Der vertikale Finanzausgleich regelt die Beziehungen zwischen Gebietskörperschaften auf unterschiedlichen Ebenen, d. h. zwischen Bund und Bundesländern sowie zwischen Bundesländern, Gemeindeverbänden und Gemeinden.
Der horizontale Finanzausgleich regelt die Beziehungen zwischen den Hoheitsträgern der gleichen Stufe. Die Aufgabenverteilung wird als aktiver, die Verteilung der Einnahmen als passiver Finanzausgleich bezeichnet. Die Einnahmenverteilung beinhaltet die Verteilung der Steuern eines Staates, wobei in die Teilhoheiten Gesetzgebungs-, Verwaltungs- und Ertragshoheit unterschieden wird, und regelt die Zahlungen der Gebietskörperschaften untereinander, um über eine Angleichung der Finanzausstattungen dem Gebot der Einheitlichkeit der Lebensverhältnisse (Art. 72 Grundgesetz) Rechnung tragen zu können.

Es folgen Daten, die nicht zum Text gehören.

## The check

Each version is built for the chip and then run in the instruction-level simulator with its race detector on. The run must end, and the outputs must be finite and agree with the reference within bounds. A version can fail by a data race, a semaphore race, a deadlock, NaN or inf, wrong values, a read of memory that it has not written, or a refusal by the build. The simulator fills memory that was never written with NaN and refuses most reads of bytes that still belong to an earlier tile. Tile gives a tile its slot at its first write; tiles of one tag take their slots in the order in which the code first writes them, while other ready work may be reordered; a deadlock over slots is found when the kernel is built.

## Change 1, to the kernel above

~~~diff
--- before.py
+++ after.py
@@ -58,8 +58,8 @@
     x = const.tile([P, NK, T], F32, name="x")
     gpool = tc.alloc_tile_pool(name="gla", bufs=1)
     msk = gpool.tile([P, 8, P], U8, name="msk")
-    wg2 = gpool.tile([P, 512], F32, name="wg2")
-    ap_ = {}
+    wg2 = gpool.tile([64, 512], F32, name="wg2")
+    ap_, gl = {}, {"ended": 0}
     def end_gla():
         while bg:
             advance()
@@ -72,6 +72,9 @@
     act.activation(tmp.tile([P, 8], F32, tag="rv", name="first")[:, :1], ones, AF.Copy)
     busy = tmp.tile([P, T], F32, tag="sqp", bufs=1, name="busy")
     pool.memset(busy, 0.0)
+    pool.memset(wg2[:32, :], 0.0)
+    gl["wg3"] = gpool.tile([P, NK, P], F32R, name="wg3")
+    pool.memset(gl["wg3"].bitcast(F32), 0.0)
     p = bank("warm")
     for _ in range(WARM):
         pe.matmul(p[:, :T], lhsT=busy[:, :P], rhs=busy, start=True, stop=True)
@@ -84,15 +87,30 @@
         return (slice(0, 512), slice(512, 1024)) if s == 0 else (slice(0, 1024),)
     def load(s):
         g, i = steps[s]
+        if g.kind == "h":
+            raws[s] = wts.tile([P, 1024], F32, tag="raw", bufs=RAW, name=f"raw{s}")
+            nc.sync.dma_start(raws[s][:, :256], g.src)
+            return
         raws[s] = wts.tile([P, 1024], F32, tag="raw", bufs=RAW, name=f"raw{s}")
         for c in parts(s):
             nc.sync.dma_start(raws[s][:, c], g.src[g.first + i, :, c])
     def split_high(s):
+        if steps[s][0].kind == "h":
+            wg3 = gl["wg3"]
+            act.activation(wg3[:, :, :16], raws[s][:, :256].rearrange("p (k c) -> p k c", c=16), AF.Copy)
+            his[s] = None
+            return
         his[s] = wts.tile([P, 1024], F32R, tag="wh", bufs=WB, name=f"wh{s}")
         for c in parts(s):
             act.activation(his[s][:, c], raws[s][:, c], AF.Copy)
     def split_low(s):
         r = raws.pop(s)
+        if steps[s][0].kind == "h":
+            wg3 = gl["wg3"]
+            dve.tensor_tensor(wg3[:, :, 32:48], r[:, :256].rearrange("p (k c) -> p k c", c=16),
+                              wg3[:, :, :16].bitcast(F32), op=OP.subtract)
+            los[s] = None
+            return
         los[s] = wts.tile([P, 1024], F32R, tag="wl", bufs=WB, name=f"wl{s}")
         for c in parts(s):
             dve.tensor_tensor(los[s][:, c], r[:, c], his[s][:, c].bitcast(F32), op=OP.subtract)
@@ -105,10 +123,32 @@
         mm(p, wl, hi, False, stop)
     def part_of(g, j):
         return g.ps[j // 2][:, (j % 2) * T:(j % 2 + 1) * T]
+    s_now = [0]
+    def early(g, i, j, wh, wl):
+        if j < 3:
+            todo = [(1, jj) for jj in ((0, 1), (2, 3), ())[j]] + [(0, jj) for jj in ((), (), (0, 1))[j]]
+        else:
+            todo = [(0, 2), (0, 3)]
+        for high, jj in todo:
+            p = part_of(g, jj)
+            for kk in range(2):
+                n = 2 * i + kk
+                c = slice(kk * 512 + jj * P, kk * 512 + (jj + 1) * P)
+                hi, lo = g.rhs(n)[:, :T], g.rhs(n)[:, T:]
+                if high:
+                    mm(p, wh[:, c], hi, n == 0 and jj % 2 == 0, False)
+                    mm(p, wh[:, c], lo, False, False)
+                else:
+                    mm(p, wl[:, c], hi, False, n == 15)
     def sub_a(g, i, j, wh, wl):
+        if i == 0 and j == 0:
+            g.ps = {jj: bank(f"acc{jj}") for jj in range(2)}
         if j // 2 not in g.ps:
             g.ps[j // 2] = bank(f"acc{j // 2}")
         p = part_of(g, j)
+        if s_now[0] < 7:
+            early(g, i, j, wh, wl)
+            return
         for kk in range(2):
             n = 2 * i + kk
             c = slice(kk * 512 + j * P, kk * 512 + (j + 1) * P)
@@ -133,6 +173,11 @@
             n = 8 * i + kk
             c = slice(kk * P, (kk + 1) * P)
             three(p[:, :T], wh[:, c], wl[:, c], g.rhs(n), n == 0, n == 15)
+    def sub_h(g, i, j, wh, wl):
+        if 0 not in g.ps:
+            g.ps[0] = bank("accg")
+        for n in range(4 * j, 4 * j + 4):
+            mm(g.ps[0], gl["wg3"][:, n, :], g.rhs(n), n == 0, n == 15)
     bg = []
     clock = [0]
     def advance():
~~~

Die Ausgleichszahlungen unter den Ländern im Rahmen des horizontalen Finanzausgleichs werden mit Hilfe von Steuerkraftmesszahl und der Ausgleichsmesszahl errechnet: Die Steuerkraftmesszahl, die »Ist-Größe«, errechnet sich aus den Landes- und Gemeindesteuereinnahmen, wobei Letztere mit einheitlichen Hebesätzen und nur zur Hälfte angesetzt werden. Diese Steuereinnahmen werden noch um gewisse Sonderlasten bereinigt, z. B. Hafenbelastungen der Stadtstaaten Hamburg und Bremen. Die Ausgleichsmesszahl, die »Soll- bzw. Bedarfsgröße«, errechnet sich aus den bundesdurchschnittlichen Steuereinnahmen je Einwohner, multipliziert mit den Einwohnerzahlen des Landes. Hierbei kommen allerdings nicht die tatsächlichen Einwohnerzahlen zum Ansatz, sondern darüber liegende fiktive, »veredelte« Einwohnerzahlen, mit denen bestimmte Sonderbelastungen (z. B. Ballungsdichte) berücksichtigt werden sollen.